Further, any acquisition of a German company active in any sector by investors located outside the territory of the EU or EFTA whereby investors acquire at least 25 percent of the company’s voting rights can be subject to a cross-sector review (regardless of the transaction value or turnover of the parties). In these cases filing is, however, voluntary.
Incremental share acquisitions
For both cross-sector and sector-specific reviews, incremental share acquisitions can trigger a notification obligation as well, even if the Ministry already approved the initial acquisition. In this regard, the government has set specific thresholds (20, 25, 40, 50 or 75 percent of the voting rights).
Atypical acquisitions
Investments resulting in an effective participation in a domestic company (so-called atypical acquisitions of control) through obtaining additional influence in supervisory bodies or management, veto rights on strategic decisions or rights to sensitive information are also subject to review. The notification of an atypical acquisition in a cross-sector review is voluntary whereas an atypical acquisition in a sector-specific review will be subject to a mandatory filing obligation.
Review Procedures
Any transaction for which a mandatory filing is required is subject to a standstill obligation until clearance is granted. Stock market transactions are exempt from the standstill obligation. They nevertheless remain subject to a notification obligation and the exercise of acquired voting rights as well as the exchange of sensitive information with the purchaser are prohibited until the investigation has concluded. An infringement of such an obligation may constitute a criminal offence and is punishable by a fine or imprisonment of up to five years. Transactions implemented in breach of a standstill obligation are provisionally invalid until the Ministry grants its approval. Investors can close transactions that are not subject to a mandatory filing obligation without waiting for approval, though transactions can be unwound or subjected to conditions retroactively.
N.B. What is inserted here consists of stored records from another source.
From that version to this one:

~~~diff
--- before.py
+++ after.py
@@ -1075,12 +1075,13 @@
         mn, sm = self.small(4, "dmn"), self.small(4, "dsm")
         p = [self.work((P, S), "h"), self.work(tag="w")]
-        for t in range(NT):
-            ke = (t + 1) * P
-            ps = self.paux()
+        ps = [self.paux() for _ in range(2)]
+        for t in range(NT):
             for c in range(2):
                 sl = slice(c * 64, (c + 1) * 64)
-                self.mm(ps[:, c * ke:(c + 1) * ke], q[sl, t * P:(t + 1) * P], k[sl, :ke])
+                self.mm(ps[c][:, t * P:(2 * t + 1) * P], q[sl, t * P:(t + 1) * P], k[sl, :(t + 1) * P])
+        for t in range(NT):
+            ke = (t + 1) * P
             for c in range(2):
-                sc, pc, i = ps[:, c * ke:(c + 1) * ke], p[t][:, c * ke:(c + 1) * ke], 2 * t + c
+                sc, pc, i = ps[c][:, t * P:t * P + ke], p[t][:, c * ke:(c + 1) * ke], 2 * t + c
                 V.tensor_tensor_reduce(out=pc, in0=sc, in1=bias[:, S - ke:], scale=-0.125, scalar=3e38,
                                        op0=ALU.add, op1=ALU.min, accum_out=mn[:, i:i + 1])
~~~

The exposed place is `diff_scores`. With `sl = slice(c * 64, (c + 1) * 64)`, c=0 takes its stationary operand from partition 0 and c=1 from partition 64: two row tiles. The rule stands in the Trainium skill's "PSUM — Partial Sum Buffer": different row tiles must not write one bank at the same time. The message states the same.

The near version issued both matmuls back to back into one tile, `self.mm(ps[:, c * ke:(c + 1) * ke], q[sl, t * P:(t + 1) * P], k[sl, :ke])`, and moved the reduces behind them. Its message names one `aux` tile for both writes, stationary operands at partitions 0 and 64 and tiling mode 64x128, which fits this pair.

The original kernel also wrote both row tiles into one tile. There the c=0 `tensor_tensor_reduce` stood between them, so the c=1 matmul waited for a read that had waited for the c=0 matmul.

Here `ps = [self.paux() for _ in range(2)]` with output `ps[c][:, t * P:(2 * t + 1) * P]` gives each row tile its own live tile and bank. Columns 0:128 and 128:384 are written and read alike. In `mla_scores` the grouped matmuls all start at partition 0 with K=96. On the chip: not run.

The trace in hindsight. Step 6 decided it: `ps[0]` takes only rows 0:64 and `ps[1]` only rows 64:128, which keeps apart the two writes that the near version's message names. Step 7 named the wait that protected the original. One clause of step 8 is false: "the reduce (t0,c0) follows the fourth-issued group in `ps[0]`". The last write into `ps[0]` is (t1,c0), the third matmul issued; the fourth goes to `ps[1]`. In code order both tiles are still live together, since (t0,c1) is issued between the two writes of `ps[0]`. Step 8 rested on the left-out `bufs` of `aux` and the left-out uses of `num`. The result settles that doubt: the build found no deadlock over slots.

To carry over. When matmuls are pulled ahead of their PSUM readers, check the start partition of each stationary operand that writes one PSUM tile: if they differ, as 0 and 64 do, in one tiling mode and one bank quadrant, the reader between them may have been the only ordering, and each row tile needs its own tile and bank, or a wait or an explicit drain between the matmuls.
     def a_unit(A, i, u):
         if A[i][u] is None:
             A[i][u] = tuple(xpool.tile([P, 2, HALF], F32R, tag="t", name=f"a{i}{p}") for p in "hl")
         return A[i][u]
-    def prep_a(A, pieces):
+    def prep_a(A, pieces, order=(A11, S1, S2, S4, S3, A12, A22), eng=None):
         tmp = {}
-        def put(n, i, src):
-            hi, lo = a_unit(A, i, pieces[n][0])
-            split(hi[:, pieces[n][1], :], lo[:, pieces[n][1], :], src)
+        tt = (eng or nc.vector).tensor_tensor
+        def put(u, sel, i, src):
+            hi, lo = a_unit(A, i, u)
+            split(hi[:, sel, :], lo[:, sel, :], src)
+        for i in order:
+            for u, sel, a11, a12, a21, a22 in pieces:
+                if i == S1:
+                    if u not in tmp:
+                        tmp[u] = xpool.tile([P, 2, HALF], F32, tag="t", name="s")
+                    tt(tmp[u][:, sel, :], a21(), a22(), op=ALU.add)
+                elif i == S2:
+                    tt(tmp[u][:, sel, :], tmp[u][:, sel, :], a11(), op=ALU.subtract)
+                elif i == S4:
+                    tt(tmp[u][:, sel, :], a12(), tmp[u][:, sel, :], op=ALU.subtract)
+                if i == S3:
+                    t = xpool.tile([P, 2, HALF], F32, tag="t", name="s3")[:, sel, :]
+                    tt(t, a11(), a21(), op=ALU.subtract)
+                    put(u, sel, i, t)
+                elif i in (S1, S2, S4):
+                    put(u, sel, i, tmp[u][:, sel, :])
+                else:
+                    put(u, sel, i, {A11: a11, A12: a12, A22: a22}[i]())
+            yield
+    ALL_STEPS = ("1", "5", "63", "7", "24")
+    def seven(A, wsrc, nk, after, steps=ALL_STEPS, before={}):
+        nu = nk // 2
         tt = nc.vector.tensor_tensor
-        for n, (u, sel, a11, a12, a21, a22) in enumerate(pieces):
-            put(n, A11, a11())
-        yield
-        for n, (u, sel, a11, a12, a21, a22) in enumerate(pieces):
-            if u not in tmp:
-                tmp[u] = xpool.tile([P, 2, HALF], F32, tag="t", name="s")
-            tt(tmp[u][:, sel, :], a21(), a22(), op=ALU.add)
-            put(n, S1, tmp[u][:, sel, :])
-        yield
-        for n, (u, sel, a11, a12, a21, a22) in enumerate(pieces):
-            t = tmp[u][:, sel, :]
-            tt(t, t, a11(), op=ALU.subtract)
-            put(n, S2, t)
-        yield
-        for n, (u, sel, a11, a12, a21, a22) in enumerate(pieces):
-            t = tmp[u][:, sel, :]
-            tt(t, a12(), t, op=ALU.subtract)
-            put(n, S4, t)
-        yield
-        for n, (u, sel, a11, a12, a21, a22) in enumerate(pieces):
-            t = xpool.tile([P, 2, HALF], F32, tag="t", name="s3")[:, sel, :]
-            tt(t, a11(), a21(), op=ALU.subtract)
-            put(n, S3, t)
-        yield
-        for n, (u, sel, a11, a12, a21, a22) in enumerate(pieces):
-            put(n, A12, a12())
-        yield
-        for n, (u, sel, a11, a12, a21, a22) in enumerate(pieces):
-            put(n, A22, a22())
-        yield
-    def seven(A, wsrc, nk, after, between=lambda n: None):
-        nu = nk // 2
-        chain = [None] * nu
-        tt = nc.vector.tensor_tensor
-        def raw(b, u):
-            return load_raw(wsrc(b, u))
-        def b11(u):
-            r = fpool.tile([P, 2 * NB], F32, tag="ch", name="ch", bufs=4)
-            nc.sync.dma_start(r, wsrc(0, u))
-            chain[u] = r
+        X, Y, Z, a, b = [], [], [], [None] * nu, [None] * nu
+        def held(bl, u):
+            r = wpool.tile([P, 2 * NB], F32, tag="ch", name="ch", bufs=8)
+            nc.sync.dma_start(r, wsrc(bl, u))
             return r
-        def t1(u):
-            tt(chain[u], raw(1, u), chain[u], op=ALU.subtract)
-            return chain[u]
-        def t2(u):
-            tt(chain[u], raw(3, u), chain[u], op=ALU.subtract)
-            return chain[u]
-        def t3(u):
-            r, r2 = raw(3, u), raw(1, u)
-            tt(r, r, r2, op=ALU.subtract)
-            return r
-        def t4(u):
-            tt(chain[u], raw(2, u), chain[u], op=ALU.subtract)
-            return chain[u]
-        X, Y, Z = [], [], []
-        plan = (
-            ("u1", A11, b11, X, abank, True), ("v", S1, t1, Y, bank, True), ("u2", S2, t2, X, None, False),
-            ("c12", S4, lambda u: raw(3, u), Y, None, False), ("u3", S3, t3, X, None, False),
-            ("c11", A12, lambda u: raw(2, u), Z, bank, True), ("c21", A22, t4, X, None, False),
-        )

In both cross-sector and sector-specific reviews, the authority has two months after obtaining knowledge about the acquisition either to approve the transaction or to open a second-phase investigation. If the authority does not open a second-phase investigation within two months, the transaction is deemed to be approved. A second-phase investigation must be completed within four months after receipt of complete documentation.
The deadline can be extended by three months in individual cases if the assessment procedure reveals particular actual or legal difficulties. An extension by a further month is possible if defence interests are affected. Procedural deadlines are suspended during any negotiations on possible commitments by the parties to obtain approval. The opening of a review procedure is legally precluded five years after conclusion of the acquisition agreement.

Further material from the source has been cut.